I had to write an article at that time that he should run away from the presidential ticket of the APC, that it will destroy the image he has built as one man who voluntarily walked away from power when he thought he lost and it was obvious to him that if he did not walk away, there would be so much bloodshed because the incumbent president had threatened to make the country ungovernable for him. And we have the evidence of Alhaji Kawu Baraje, who was a member of the APC then, that they imported people from the Sahelian countries and who are today the bulwark of the insecurity that we have. If Jonathan had accepted the ticket of the APC, he would have destroyed the reputation he has built. Now, he has become a statesman that everybody must court the way they court Obasanjo, IBB and Abdulsalam. It is by his own comportment that he has shifted from being a drunken fisherman to a statesman that must be consulted.

 

What is your assessment of the Buhari presidency almost eight years after he came to power?

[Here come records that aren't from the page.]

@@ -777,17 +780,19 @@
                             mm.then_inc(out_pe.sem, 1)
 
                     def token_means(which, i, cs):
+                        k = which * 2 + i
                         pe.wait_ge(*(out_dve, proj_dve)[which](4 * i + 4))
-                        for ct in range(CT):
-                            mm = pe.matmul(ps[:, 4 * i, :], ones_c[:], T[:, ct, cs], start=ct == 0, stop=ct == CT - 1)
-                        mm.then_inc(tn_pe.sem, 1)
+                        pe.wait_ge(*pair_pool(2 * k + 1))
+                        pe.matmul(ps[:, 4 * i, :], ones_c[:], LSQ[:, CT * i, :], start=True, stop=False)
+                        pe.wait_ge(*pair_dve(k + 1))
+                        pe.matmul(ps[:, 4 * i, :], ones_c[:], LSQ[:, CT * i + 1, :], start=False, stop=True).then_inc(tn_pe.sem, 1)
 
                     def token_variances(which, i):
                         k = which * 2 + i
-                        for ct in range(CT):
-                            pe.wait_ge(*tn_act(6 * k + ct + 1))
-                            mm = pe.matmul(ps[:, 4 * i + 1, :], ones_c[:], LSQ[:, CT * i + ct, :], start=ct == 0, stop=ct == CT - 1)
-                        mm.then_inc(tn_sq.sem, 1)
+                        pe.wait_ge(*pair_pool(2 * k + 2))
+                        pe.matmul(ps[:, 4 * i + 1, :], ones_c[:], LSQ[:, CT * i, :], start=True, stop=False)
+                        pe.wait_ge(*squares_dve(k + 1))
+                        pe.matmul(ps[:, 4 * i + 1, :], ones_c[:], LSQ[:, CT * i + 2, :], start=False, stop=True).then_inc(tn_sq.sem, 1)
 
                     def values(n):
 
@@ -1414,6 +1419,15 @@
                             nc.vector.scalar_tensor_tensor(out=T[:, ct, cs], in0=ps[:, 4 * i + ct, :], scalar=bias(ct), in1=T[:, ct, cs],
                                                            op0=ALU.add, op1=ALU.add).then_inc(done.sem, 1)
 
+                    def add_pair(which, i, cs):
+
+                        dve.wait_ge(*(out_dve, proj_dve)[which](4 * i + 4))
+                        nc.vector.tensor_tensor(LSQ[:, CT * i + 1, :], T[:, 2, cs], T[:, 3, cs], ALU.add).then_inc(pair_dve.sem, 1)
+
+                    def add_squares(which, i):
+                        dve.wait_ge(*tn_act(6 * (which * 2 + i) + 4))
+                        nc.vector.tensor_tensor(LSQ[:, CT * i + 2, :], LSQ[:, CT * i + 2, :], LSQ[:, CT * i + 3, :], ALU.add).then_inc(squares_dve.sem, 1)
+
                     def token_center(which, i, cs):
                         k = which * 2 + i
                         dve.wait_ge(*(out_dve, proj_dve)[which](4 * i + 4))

It is one presidency that everybody voted for without knowing what it would do. One presidency that never told us its vision, goal, but we relied on what the advertising agencies said on billboards and it is, therefore, one presidency that has let everybody down. It is a presidency that promised us a refinery per year, but has not even succeeded in doing half a refinery in almost eight years. Buhari is a president that promised not to travel abroad at all, but has spent [months] in hospitals abroad. One presidency that in their banner promised that one naira would be equal to one dollar, but which ended up turning one dollar into N720. One presidency that told us it would fight corruption head-on but under whom the Accountant General has been able to walk away with N80billion. One presidency that promised it would fight insecurity and even said it has technically defeated Boko Haram only to admit that ISWAP has taken over, such that even in far away Owo in Ondo State they could strike on a Sunday. So everything the Buhari presidency promised Nigeria, it has failed to deliver. The only thing that has not failed is that people think that the person of Buhari is not corrupt and we have not found any evidence that he is personally corrupt. But we have found evidence that he is unable to manage the economy, leaving for us N41trillion debt and we are going to spend N18.6 billion daily as subsidy for petroleum products when they told us it was a scam during the Jonathan years. Why is that scam going to gulp so much on a daily basis? So, Buhari has let us down. This is a president who set up the Nasir el-Rufai committee to look into the restructuring of the country, but later said he did not understand what restructuring means. So, in every fashion or form, they have not lived up to their promises at all.